Physical Conditioning and Wheelchair Propulsion

Download as a PDF

Physical capacity is important to the development of wheelchair propulsion performance. Five articles have explored the relationship between physical conditioning and capacity, and wheelchair propulsion.

Table 11: Physical Conditioning from Using a Wheelchair


Kilkens et al. (2005) investigated the longitudinal changes in manual wheelchair skill performance and parameters for physical capacity of people with SCI at the beginning of their inpatient rehabilitation, at three months and at point of discharge. The wheelchair circuit consisted of eight standardized tasks in a fixed sequence on a treadmill, hard and soft surface. The physical capacity parameters included upper extremity muscle strength, peak oxygen uptake and peak power output (PO peak). Their study found a significant relationship between upper extremity strength and PO peak as parameters of physical capacity that influence wheelchair propulsion performance during inpatient rehabilitation of individuals with SCI.

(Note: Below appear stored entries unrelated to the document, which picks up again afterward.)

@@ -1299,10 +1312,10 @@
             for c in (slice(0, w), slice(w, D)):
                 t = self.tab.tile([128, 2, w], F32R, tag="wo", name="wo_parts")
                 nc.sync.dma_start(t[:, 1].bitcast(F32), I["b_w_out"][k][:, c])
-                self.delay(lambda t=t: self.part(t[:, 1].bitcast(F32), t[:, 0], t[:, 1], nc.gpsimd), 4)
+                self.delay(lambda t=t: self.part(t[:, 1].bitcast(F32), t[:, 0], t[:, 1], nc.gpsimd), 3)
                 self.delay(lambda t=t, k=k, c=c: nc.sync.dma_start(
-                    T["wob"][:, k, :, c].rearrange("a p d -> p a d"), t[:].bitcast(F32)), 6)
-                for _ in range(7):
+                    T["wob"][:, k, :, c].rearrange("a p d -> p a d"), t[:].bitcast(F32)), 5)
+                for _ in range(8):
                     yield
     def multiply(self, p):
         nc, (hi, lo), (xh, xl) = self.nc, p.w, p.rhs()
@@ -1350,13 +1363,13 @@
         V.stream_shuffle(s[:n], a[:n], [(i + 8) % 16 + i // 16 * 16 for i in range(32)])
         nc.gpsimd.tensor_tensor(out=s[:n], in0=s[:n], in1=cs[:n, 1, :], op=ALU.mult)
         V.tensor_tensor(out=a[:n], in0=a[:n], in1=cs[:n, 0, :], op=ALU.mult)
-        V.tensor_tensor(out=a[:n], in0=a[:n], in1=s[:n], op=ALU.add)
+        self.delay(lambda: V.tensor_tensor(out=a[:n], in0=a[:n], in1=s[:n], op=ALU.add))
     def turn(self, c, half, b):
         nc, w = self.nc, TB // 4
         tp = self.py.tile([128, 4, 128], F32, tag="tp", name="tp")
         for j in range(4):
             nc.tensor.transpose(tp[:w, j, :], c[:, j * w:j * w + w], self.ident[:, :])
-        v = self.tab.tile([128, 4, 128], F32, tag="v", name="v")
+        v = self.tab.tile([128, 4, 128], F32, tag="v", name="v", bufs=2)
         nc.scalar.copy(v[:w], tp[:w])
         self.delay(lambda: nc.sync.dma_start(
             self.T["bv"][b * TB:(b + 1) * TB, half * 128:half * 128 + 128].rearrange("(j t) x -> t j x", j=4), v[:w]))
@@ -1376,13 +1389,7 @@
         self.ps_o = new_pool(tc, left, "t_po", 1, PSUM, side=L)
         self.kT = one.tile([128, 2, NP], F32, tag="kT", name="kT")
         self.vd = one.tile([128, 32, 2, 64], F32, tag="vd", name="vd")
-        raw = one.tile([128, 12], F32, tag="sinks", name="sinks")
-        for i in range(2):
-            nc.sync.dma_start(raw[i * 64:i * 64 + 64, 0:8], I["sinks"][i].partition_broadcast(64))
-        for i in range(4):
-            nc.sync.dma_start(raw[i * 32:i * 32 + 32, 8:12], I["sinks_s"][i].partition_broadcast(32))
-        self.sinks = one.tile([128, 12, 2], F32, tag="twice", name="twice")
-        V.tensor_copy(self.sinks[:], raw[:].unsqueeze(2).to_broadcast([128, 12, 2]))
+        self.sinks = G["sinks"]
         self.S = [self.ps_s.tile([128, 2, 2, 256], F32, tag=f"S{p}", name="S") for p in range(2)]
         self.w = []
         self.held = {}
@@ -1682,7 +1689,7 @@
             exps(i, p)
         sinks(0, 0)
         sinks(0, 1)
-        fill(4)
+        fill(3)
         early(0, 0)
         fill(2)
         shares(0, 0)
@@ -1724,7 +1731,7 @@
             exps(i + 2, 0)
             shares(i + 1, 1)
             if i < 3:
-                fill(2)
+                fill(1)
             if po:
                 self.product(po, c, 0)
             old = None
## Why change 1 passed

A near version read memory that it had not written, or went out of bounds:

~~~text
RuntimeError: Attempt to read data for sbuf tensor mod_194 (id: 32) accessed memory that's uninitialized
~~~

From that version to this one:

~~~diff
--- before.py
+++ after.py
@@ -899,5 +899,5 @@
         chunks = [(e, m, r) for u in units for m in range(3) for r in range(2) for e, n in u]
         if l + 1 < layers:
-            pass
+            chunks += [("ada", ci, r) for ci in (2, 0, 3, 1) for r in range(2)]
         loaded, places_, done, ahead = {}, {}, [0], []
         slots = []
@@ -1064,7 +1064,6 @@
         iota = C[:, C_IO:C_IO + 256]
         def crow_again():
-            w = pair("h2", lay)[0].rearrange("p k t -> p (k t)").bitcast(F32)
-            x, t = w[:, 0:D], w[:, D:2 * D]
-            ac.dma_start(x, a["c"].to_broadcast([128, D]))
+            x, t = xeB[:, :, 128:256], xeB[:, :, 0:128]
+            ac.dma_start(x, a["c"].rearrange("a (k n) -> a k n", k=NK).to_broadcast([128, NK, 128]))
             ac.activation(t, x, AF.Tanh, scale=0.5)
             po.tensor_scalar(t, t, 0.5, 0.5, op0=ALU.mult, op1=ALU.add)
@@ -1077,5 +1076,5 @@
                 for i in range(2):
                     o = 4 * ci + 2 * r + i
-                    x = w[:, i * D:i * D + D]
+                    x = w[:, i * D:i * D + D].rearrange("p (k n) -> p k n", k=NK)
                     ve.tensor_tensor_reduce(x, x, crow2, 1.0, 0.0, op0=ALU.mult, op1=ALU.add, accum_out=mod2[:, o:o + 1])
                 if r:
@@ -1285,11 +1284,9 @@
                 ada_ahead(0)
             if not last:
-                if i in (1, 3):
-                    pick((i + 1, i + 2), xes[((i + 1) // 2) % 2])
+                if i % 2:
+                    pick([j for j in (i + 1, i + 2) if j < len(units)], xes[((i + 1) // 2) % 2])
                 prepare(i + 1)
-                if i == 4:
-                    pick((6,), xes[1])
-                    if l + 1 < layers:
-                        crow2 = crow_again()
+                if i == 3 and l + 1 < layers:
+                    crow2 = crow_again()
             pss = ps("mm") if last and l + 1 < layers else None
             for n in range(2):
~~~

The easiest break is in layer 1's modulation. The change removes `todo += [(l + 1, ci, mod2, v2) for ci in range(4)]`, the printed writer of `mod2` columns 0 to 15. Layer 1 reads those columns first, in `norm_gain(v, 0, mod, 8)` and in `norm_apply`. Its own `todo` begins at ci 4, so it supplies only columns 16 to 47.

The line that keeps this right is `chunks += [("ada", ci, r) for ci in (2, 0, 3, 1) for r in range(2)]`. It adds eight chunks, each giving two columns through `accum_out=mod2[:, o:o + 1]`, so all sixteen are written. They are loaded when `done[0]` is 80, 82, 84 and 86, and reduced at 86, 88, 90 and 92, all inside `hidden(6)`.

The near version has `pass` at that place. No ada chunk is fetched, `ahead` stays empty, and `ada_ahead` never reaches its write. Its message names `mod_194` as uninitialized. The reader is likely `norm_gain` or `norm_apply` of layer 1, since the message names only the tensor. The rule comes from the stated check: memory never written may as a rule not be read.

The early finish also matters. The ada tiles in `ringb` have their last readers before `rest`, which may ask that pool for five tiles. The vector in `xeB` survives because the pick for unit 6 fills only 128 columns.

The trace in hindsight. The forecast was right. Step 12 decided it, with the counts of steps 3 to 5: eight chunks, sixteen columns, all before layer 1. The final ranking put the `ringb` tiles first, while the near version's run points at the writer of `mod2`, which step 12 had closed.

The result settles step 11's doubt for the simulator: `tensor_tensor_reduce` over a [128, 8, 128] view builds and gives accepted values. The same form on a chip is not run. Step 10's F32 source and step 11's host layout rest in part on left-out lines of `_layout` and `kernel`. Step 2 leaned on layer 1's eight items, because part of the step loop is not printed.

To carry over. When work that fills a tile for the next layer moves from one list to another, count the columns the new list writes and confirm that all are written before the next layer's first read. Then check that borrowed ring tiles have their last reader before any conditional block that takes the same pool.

Dallmeijer et al. (2005) tracked 132 participants across eight SCI rehabilitation centres to describe the changes that occurred in relation to wheelchair propulsion capacity (WPC) from the start of rehabilitation, three months post and at discharge. An overall improvement of 45% in WPC, as measured by Maximum Power Output (POmax) was found over the full course of rehabilitation, with significantly higher POmax being noted for participants with incomplete lesions, participants who were younger, and participants who were male. The authors suggest that these findings can help guide clinical intervention related to WPC, individualizing intervention based on these characteristics. However, the course of intervention related to WPC during rehabilitation was not described; it is unclear if there was a standard approach to intervention.

deGroot et al. (2007) examined mechanical efficiency (ME) of wheelchair propulsion, of people with SCI at the start of their rehabilitation, three months post, at discharge and one year post discharge. They are hypothesizing that higher mechanical efficiency, which they attributed to an improved propulsion technique, would show higher peak power outputs (POpeak), better performance times and lower percentage heart rate reserve (%HHR). They found that ME was significantly related to wheelchair propulsion capacity as measured by POpeak, and to the performance time of two wheelchair performance tasks, during rehabilitation and one year post discharge. The authors attributed the higher ME indirectly to propulsion technique, but no data was presented related to participants’ propulsion technique.

Rodgers et al. (2001) hypothesized that a program which combines stretching and strengthening of the muscles critical to propulsion as well as aerobic training would result in more efficient wheelchair propulsion. The supervised training program was completed three times per week for six weeks. Pre and post testing found the only significant wheelchair kinetic change was the propulsive moment, which represented a 14% improvement. The authors suggest that this finding in conjunction with the lack of change noted in the hand rim peak forces and a significant decrease in stroke frequency indicate biomechanical efficiency was improved without increasing stresses on the upper extremity joints. The authors suggest that the findings of significant increases in three kinematic measures (shoulder flexion/extension, maximum elbow extension and trunk flexion) can augment propulsion, especially at times of fatigue.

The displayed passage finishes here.